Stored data
★ ★ ★ ★ ★
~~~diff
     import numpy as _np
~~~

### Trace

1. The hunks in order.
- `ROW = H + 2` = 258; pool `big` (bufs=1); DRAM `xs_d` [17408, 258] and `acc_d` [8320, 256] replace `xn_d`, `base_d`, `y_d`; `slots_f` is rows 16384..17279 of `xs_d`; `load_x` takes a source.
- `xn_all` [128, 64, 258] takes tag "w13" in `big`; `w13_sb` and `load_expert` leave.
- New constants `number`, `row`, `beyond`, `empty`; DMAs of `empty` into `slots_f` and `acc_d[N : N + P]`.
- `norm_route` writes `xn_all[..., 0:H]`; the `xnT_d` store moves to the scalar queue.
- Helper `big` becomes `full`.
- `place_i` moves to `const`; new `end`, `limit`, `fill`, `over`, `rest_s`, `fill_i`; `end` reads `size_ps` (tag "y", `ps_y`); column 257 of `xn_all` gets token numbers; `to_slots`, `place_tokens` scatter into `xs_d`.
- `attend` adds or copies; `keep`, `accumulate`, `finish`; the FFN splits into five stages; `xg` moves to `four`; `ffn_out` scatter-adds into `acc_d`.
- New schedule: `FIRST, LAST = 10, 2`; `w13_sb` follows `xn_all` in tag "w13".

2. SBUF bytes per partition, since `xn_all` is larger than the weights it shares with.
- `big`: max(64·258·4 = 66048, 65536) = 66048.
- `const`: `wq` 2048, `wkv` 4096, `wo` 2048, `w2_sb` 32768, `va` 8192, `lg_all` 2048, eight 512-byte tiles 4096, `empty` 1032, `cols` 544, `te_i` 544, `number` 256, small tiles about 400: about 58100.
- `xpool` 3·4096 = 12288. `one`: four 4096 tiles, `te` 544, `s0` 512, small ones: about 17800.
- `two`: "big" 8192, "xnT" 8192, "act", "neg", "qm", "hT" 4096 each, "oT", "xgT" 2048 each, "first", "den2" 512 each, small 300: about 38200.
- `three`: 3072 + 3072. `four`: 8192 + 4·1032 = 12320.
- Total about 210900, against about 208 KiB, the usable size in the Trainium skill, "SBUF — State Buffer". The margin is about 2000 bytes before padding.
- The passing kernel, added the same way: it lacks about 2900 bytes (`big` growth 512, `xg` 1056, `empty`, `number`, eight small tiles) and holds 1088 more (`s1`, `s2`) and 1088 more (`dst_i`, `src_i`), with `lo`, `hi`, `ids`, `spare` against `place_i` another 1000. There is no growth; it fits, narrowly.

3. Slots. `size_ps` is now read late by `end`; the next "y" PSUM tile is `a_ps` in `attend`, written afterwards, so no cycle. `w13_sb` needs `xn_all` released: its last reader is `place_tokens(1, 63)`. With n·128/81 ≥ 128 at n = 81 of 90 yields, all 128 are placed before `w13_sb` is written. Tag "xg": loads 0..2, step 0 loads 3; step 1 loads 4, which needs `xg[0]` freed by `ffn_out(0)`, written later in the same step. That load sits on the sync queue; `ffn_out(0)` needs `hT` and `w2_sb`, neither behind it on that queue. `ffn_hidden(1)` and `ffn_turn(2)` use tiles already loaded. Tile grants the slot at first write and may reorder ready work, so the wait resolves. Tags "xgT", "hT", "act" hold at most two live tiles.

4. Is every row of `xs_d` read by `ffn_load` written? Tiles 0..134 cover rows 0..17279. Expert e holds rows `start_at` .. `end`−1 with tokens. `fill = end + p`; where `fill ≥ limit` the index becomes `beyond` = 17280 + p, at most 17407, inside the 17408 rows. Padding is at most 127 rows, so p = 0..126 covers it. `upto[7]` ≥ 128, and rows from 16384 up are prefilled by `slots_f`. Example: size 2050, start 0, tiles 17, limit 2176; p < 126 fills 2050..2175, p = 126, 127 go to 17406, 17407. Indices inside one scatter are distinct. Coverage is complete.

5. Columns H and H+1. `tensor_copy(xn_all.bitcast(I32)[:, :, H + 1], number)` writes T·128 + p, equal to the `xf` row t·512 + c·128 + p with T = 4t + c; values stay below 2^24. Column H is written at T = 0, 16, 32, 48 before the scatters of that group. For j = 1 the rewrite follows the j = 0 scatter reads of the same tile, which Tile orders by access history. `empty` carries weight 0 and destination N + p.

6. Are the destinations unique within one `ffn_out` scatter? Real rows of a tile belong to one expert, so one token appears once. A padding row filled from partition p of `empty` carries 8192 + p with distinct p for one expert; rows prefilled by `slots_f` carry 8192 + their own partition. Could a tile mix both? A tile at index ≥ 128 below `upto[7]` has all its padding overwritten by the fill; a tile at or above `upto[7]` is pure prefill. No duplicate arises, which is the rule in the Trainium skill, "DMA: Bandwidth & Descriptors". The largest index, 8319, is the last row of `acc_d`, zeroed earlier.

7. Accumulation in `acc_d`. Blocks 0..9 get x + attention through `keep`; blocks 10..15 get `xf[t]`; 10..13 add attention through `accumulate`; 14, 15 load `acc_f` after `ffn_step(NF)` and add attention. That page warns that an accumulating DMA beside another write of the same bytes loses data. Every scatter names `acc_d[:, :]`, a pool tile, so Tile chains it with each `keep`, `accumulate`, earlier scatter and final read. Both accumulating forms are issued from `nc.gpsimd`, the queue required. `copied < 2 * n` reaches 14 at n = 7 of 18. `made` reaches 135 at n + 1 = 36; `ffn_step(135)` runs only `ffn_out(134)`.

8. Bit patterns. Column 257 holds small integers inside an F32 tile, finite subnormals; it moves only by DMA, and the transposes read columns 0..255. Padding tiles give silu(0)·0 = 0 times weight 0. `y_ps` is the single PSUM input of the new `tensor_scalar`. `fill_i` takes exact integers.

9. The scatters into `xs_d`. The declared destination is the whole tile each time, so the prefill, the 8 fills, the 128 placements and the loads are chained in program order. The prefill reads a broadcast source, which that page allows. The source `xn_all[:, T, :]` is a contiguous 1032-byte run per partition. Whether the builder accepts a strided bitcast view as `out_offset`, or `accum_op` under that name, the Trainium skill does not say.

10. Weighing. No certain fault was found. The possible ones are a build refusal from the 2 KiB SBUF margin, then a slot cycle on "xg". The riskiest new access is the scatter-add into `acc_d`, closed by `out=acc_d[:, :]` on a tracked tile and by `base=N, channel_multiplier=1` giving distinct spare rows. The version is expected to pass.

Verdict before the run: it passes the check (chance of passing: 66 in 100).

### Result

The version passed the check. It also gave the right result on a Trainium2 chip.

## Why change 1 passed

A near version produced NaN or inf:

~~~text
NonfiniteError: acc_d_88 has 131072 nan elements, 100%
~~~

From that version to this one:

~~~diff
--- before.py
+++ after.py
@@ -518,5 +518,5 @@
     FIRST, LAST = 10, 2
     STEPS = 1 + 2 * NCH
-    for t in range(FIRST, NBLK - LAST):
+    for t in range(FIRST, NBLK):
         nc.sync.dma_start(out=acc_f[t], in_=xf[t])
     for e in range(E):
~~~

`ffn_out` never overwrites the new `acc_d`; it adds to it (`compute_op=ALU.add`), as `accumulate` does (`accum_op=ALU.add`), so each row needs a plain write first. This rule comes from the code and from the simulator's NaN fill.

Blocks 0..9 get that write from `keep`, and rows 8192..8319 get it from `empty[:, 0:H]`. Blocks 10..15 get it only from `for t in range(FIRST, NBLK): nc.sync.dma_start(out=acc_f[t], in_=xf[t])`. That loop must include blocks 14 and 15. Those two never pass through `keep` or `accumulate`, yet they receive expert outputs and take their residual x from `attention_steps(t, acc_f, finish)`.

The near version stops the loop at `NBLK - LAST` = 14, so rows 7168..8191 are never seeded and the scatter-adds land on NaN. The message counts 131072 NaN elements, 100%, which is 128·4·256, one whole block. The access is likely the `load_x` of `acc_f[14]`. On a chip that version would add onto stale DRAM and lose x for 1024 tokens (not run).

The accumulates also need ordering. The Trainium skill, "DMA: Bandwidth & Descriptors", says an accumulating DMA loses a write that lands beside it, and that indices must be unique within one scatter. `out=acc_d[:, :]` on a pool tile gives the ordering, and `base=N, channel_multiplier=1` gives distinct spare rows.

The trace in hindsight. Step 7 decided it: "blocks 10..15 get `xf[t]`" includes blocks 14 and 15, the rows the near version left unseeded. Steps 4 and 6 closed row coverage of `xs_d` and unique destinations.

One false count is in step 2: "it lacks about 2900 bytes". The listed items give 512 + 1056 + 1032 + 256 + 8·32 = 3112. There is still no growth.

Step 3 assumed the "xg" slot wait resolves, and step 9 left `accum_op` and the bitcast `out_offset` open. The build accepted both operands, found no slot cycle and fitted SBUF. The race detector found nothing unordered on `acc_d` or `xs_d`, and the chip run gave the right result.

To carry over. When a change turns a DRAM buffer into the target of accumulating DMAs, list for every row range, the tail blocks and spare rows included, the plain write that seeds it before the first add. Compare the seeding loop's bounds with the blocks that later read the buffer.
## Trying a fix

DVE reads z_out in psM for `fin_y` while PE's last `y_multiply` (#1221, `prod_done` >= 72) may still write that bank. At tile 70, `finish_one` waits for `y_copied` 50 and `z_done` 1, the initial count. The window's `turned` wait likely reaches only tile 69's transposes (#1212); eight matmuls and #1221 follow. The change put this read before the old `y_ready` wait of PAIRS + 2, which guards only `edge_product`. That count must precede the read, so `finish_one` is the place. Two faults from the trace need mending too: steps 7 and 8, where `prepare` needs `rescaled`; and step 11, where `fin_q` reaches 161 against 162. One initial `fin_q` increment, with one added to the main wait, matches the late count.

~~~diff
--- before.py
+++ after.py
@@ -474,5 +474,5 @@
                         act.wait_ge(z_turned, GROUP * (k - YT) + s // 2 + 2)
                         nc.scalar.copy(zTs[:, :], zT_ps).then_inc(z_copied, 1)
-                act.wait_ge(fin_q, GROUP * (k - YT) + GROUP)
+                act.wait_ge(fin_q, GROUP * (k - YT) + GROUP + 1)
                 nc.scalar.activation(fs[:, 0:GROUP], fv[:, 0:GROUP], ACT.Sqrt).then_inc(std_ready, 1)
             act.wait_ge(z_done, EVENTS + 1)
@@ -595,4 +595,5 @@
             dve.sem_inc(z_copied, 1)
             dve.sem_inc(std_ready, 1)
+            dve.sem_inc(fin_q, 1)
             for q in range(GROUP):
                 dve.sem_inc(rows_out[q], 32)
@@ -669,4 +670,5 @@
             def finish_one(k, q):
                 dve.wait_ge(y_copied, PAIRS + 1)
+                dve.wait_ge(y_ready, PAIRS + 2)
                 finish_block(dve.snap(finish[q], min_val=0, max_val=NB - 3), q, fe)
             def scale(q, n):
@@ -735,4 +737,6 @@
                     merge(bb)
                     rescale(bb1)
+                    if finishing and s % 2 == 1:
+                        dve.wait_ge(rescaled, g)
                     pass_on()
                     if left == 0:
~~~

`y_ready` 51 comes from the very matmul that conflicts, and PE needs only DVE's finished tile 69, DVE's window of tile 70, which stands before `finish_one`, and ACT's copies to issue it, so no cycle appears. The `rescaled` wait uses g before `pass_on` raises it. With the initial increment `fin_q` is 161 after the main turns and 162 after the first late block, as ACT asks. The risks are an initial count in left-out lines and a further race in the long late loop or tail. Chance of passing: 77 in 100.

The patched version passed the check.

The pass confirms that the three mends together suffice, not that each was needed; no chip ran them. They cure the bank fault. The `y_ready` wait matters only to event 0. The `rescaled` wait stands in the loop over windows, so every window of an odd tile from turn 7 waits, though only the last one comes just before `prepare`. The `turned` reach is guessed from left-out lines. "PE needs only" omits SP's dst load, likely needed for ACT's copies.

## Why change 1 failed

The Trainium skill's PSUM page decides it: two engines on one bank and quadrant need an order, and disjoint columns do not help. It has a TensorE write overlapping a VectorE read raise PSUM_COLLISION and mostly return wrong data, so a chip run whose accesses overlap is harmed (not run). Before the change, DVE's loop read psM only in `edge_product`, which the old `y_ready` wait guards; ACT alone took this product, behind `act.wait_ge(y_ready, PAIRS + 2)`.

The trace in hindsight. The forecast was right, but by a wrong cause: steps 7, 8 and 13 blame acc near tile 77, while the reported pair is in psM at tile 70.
★ ★ ★ ★ ★
Your task
Across the data above, how many lines carry the word "queue"? Only the number is needed.

Result
3